19. There is no flaw in the Judge's fact finding. The correct test in law is applied. The Judge manifestly placed the interests of the child at the centre of her decision. The conclusion which she reached is well within the range of conclusions reasonably open to her.
20. In Shizad (sufficiency of reasons: set aside) [2013] UKUT 85 (IAC) the Tribunal held that (i) Although there is a legal duty to give a brief explanation of the conclusions on the central issue on which an appeal is determined, those reasons need not be extensive if the decision as a whole makes sense, having regard to the material accepted by the judge; (ii) Although a decision may contain an error of law where the requirements to give adequate reasons are not met, the Upper Tribunal would not normally set aside a decision of the First-tier Tribunal where there has been no misdirection of law, the fact-finding process cannot be criticised and the relevant Country Guidance has been taken into account, unless the conclusions the judge draws from the primary data were not reasonably open to him or her.

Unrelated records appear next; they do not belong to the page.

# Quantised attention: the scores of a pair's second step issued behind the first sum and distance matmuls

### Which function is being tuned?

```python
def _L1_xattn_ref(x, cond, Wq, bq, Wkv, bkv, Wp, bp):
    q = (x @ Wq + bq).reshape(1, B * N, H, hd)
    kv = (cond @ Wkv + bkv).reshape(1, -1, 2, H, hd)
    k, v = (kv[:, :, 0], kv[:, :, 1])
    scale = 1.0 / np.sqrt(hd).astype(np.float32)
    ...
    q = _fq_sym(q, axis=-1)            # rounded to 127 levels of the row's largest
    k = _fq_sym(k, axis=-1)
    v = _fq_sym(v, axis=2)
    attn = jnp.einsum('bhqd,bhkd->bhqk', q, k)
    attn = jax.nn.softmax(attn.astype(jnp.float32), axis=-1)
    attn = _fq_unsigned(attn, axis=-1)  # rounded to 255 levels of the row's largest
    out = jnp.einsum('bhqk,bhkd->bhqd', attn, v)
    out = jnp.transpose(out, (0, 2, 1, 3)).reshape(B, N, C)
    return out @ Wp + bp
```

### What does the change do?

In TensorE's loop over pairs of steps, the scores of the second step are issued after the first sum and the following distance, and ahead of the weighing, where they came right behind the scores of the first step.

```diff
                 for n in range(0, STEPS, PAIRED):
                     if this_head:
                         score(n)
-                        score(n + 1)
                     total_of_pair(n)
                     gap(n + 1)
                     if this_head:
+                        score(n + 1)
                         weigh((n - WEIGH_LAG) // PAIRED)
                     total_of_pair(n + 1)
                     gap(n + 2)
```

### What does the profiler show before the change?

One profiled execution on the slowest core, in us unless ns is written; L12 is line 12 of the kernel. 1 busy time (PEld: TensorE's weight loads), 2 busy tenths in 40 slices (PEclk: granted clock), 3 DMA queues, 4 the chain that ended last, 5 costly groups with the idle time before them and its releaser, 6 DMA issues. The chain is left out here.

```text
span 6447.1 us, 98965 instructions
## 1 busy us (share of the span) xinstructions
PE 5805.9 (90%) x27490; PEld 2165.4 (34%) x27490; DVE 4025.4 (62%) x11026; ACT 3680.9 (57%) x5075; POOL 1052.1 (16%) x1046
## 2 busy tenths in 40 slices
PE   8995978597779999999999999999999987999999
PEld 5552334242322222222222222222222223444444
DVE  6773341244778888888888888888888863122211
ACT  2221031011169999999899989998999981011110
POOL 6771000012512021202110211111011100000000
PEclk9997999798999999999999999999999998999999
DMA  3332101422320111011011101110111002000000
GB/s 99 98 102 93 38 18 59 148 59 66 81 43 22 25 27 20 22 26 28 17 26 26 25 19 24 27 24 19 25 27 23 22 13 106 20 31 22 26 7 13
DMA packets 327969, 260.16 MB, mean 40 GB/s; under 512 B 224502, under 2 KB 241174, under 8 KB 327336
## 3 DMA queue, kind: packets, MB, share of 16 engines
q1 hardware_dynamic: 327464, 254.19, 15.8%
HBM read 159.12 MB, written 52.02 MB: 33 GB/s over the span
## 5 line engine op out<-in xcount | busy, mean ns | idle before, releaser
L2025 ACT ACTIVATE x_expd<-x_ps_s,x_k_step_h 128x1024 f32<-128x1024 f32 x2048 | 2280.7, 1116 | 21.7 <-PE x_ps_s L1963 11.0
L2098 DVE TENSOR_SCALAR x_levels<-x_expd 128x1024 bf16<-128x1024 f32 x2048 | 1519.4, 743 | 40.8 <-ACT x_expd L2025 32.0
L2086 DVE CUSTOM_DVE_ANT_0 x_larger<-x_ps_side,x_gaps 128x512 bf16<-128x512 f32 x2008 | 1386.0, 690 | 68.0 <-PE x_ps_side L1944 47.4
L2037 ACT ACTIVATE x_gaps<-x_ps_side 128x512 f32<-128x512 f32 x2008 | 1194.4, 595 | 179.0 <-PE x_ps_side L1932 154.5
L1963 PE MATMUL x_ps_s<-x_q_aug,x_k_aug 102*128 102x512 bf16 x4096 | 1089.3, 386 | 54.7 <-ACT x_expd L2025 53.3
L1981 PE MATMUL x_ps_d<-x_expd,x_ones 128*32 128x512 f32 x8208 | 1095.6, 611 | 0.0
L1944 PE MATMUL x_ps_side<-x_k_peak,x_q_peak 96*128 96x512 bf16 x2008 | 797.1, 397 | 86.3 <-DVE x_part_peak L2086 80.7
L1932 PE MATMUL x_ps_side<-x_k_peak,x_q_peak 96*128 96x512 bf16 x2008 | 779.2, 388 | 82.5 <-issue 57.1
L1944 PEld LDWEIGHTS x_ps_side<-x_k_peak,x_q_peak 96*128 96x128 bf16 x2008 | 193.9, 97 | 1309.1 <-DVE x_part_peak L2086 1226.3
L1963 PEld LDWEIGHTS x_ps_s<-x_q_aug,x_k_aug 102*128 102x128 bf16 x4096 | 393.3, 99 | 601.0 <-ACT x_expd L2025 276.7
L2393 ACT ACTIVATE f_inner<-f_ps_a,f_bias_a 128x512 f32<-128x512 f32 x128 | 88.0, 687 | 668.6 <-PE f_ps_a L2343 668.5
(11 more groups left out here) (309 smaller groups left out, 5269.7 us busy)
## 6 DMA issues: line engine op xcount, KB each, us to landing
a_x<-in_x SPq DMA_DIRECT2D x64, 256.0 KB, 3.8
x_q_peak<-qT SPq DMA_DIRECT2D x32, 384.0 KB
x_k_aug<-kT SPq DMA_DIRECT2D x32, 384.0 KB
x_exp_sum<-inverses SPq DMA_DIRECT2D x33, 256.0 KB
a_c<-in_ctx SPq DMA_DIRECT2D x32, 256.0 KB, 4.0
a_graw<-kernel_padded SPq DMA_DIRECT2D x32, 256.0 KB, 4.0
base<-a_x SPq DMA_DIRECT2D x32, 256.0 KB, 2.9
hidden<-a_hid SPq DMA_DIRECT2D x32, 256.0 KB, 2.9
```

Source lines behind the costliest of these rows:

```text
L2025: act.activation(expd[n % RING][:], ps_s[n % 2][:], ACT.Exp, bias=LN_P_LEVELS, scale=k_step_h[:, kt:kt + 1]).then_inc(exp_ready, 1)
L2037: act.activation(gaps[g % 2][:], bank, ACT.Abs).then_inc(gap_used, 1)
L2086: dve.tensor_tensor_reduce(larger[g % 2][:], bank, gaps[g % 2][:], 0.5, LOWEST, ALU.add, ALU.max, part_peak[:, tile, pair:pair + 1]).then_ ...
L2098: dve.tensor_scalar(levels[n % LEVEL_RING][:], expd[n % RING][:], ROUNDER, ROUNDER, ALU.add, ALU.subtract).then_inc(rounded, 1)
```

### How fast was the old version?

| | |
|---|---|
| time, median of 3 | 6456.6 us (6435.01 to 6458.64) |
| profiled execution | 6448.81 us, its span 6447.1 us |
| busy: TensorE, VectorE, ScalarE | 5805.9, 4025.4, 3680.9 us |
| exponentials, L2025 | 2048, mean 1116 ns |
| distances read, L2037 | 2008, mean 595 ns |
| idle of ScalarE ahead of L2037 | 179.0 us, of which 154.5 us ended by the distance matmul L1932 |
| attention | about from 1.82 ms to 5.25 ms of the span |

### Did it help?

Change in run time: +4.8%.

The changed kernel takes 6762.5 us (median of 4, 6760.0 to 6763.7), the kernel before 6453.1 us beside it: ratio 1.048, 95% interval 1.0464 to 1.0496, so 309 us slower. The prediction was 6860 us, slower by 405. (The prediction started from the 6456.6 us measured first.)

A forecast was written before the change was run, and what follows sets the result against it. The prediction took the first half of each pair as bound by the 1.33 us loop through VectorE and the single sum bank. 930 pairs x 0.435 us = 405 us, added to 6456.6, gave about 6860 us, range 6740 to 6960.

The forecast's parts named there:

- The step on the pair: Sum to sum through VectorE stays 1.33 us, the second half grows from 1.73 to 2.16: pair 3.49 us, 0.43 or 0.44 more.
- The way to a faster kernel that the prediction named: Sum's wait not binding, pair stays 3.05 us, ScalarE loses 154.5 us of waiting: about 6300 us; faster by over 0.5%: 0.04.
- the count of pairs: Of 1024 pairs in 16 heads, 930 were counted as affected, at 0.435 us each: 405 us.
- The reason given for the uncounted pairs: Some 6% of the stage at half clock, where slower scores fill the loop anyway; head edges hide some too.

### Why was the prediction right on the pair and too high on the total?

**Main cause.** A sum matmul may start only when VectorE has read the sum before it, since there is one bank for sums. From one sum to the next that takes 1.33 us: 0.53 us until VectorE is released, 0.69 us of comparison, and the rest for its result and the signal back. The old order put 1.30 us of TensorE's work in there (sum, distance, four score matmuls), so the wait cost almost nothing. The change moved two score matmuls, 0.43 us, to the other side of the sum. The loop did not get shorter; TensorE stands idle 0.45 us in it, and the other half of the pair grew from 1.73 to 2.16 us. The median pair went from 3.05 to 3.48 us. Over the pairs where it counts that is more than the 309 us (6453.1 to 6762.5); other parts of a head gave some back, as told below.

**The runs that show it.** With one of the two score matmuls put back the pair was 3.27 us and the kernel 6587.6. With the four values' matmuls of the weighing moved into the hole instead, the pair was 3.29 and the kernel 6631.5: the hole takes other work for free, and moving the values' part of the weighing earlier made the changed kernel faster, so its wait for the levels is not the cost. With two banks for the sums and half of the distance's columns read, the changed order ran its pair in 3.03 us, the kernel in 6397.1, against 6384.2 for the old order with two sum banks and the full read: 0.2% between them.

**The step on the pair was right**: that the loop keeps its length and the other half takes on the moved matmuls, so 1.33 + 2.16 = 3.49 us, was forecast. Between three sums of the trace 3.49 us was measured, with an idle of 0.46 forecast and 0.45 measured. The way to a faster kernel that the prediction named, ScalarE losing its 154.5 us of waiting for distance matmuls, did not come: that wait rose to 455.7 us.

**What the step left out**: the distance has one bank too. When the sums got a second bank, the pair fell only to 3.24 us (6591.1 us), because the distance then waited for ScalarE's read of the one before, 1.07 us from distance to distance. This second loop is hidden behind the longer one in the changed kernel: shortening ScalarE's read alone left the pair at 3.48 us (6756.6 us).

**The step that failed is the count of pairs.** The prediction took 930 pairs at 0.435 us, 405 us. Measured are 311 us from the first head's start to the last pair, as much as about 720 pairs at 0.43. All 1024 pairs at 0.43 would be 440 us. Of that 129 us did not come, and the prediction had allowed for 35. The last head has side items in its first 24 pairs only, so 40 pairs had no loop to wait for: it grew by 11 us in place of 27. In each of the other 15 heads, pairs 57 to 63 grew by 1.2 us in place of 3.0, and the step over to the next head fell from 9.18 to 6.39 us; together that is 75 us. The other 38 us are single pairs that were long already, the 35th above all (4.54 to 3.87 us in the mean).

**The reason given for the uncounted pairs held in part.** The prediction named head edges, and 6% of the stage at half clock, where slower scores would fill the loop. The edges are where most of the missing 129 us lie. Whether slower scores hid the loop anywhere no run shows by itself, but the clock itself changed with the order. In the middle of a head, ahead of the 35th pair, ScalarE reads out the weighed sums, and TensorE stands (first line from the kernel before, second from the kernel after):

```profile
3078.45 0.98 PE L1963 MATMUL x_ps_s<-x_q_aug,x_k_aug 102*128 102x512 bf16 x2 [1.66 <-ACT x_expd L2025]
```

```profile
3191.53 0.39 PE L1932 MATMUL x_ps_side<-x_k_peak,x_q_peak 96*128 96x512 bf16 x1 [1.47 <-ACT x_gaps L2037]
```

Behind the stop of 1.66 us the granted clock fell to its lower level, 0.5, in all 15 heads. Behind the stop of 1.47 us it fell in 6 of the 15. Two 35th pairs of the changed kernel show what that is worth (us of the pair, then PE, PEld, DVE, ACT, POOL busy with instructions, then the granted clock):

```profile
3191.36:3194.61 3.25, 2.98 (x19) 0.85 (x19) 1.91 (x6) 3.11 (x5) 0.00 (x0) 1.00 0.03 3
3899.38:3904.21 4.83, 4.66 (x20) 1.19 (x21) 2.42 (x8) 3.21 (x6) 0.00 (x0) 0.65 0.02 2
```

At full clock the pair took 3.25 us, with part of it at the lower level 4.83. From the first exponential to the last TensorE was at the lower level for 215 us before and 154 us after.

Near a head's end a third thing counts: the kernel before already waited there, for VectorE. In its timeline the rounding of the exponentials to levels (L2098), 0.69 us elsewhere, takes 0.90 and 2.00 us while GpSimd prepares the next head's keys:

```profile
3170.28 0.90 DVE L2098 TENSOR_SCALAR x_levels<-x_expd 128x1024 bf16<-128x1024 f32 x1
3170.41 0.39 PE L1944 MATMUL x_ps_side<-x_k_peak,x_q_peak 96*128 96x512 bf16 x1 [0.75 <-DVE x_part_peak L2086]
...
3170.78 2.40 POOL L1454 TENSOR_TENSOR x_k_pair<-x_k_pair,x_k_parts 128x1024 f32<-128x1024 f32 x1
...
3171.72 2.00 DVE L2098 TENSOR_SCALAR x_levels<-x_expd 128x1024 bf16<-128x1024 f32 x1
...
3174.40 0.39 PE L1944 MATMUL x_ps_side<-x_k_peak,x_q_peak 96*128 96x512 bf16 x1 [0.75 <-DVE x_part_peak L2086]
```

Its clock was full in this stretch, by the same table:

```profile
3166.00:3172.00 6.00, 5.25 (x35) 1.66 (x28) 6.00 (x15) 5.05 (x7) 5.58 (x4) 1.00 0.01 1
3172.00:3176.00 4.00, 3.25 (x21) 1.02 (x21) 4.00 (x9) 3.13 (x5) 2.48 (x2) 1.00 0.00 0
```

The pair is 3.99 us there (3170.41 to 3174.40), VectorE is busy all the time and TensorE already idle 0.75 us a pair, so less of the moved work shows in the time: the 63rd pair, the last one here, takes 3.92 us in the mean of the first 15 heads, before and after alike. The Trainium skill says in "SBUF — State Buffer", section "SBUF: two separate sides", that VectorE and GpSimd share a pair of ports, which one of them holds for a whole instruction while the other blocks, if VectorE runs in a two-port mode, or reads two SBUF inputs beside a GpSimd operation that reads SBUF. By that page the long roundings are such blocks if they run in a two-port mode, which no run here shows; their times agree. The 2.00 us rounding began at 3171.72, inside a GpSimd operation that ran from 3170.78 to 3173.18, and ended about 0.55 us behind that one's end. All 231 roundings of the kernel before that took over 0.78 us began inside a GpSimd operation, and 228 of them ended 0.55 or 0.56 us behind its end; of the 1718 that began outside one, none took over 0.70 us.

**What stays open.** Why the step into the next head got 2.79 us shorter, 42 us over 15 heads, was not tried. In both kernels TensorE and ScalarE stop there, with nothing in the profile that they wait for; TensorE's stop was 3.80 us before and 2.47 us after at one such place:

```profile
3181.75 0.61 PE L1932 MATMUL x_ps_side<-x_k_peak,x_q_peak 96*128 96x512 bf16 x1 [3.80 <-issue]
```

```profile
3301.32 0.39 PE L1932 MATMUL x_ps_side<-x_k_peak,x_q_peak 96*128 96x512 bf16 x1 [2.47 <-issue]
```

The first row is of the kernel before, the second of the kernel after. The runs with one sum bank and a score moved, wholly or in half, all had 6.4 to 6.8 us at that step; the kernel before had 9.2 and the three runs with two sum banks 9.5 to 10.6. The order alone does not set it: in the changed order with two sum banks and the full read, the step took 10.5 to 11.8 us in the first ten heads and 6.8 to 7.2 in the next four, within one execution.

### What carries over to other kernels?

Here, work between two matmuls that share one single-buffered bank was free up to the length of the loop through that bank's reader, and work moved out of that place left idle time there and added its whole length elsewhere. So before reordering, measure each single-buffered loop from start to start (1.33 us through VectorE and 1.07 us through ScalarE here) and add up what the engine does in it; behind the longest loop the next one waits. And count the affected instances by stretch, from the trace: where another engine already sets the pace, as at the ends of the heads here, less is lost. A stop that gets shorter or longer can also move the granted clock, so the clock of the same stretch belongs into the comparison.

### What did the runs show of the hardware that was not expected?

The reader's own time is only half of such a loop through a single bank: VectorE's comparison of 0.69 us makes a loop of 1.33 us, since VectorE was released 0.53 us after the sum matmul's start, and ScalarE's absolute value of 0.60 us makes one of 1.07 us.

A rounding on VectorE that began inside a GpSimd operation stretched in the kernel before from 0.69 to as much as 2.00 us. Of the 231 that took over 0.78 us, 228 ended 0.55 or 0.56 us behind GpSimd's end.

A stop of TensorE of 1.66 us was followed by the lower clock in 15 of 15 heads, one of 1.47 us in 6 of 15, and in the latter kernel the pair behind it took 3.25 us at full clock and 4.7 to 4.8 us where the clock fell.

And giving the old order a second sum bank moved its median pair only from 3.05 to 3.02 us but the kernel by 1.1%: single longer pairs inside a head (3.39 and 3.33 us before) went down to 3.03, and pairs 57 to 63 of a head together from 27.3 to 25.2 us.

21. There is nothing wrong with the Judge's fact finding exercise. In reality the appellant's appeal amounts to little more than a disagreement with the way the Judge has applied the facts as she found them to be. The appellant might not like the conclusion that the Judge has come to, but that conclusion is the result of the correctly applied legal equation. There is nothing wrong with the Judge's fact finding exercise. The correct test in law has been applied. The decision does not contain a material error of law.
22. The Judge's decision, when read as a whole, sets out findings that are sustainable and sufficiently detailed and based on cogent reasoning.
CONCLUSION
23. No errors of law have been established. The Judge's decision stands.
DECISION
24. The appeal is dismissed. The decision of the First-tier Tribunal stands.